Study: Passive Smoking Risks Exaggerated
A study that suggests secondhand smoke may not be as harmful as once believed has provoked strong criticism from medical professionals, who claim the study is flawed or even intended to confuse the lay public. The authors stand by the work.

The study found no link between exposure to environmental tobacco smoke and deaths caused by coronary heart disease, lung cancer, or chronic obstructive pulmonary disease. When the British Medical Journal (BMJ) published it in its May 17 issue, dozens of physicians, medical students, researchers, and scientists—among others—responded with outraged letters.

Some online respondents said it was irresponsible for the BMJ to publish a paper that was “seriously flawed.” The American Association for Respiratory Care and the American Lung Association also questioned the validity of the study.

“It’s disheartening that the British Medical Journal released this study—as it appears to have several things wrong with it,” says Gaylene Mooney, BAAS, RRT, co-chair of AARC’s Subcommittee on Smoking and Tobacco Related Issues. Mooney says the study, partially funded by the tobacco industry, did not meet the requirements of rigorous scientific methodology.

The American Cancer Society called the study part of an “organized effort to confuse [the] public about secondhand smoke.”

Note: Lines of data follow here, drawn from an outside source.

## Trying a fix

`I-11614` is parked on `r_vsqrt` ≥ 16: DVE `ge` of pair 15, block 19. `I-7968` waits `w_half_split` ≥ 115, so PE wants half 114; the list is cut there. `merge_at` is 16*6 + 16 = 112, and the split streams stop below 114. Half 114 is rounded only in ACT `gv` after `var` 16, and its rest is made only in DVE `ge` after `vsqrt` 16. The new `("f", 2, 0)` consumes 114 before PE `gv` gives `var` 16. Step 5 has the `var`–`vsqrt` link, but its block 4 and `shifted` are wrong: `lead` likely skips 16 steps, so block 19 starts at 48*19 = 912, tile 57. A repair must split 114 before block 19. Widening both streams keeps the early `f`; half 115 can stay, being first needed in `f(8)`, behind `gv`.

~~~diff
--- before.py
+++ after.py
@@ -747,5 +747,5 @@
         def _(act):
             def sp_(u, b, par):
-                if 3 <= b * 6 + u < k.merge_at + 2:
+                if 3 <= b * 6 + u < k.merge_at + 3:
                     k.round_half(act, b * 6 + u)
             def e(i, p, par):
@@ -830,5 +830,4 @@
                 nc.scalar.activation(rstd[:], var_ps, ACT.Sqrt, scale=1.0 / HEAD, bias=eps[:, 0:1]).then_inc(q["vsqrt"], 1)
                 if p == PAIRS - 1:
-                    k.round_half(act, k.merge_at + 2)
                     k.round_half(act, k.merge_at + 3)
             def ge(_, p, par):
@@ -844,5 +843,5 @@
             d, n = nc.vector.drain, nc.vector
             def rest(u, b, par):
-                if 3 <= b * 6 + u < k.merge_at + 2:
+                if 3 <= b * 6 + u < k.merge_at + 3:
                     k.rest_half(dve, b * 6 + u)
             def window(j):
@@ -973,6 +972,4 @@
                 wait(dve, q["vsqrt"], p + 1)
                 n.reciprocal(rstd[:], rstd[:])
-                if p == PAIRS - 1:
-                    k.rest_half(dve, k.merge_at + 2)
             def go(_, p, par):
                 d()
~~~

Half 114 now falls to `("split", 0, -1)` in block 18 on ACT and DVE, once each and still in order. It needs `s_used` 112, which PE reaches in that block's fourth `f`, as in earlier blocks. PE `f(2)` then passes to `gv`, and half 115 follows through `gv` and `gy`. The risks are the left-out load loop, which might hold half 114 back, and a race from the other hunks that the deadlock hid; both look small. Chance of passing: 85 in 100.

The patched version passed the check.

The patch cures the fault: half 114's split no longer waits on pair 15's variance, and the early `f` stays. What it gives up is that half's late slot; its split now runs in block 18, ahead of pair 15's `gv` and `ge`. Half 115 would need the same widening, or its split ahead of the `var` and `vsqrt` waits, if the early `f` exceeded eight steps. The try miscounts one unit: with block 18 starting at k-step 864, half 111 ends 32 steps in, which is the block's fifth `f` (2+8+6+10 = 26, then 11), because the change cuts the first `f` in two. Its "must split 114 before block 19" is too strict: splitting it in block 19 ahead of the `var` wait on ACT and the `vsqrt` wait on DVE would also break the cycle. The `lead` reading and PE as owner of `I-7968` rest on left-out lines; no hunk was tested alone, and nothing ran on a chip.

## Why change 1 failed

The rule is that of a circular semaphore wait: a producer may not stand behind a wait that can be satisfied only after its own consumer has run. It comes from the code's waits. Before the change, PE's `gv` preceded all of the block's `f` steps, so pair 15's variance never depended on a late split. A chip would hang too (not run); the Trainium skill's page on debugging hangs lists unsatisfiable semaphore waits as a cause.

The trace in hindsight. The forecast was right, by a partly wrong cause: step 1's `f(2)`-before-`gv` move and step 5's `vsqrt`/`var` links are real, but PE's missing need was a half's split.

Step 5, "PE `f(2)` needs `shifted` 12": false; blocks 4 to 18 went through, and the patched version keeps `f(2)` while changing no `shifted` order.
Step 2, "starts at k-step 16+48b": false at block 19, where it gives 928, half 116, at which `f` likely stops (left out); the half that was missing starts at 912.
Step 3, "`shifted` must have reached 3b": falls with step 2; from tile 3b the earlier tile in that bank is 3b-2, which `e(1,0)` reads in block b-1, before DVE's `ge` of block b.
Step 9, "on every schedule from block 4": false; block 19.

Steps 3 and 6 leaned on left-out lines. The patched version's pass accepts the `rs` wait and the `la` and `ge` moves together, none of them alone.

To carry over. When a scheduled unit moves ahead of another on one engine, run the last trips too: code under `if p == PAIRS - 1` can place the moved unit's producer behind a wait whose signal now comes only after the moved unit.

Lead investigator James Enstrom, PhD, MPH, an epidemiologist at the University of California, Los Angeles notes that his findings do not contradict—but rather coincide with—previous studies. He hints that the media seem to discredit any evidence that does not oppose secondhand smoke.

And despite a general flurry of criticism, some medical professionals support Enstrom’s work.

“I [am not] surprised that an attempt is being made to trash Dr Enstrom’s conclusions because the study was funded in part by money from tobacco interests,” wrote Melvin W. First, ScD, a professor of environmental health and engineering, emeritus, at the Harvard School of Public Health in Cambridge, Mass, in a letter to the editor of The Wall Street Journal after it reported on the study on May 16. “Does this mean that all the researchers funded by antismoking agencies are biased in the opposite direction? I trust not. Such charges are deeply insulting to academics in good standing.”

The study examined 118,094 Californian adults who enrolled in an American Cancer Society cancer prevention study in 1959. The researchers tracked the group for 39 years, paying particular attention to the 35,561 nonsmokers with a spouse who smoked.

Published only after an extensive review process—documented on the BMJ Web site,—the study authors and BMJ editors made efforts to point out the study’s weaknesses, including misclassification of environmental tobacco smoke exposure status from 1959 to 1999. It also listed its strengths—large size, extensive baseline data on smoking and potential confounders, extensive follow-up data, and long-term follow-up.

• Lung Volume Reduction Surgery Yields Mixed Results
Select patients with severe emphysema who, in conjunction with medical therapy, have 25% to 30% of the most damaged regions of each lung surgically removed are more likely to function better after 2 years than those who receive medical therapy only, according to a 5-year, multicenter, randomized study.

The patients who benefited most from the surgery, called bilateral lung volume reduction surgery (LVRS), were those whose emphysema was predominantly in the upper lobes of the lungs and whose exercise capacity was low after pulmonary rehabilitation but prior to surgery. The surgery decreased survival and failed to improve functional levels in patients who did not have upper-lobe distribution of emphysema and who had greater exercise capacity.

Scientists believe that when functionally useless tissue is removed, air moves in and out of the remaining lung more readily, thereby easing symptoms and improving overall lung function.

The findings were presented May 20 at the American Thoracic Society’s 99th International Conference in Seattle. They also were in the May 22 issue of the New England Journal of Medicine.

• Study Drowns Illusion of Swimming Pool Safety
Researchers claim to have discovered a possible cause of the rising childhood asthma rate in developed countries—and the proof, they say, is in the pool water.

Published in the June issue of the British journal Occupational and Environmental Medicine, their study says that regular inhalation of a gas called nitrogen trichloride increases lung epithelium permeability, which leads to increased allergen intake—thereby raising the risk of asthma.

Nitrogen trichloride is released when chlorinated water reacts with urine, sweat, or any organic matter introduced by swimmers. According to the authors, nitrogen trichloride triggers three proteins that destroy the cellular barrier protecting the lungs. It affects not only those in the water, but also those who remain poolside.

While the authors say more studies are needed, they recommend using nonchlorine-based disinfectants or reinforcing water and air quality control in indoor pools in the meantime.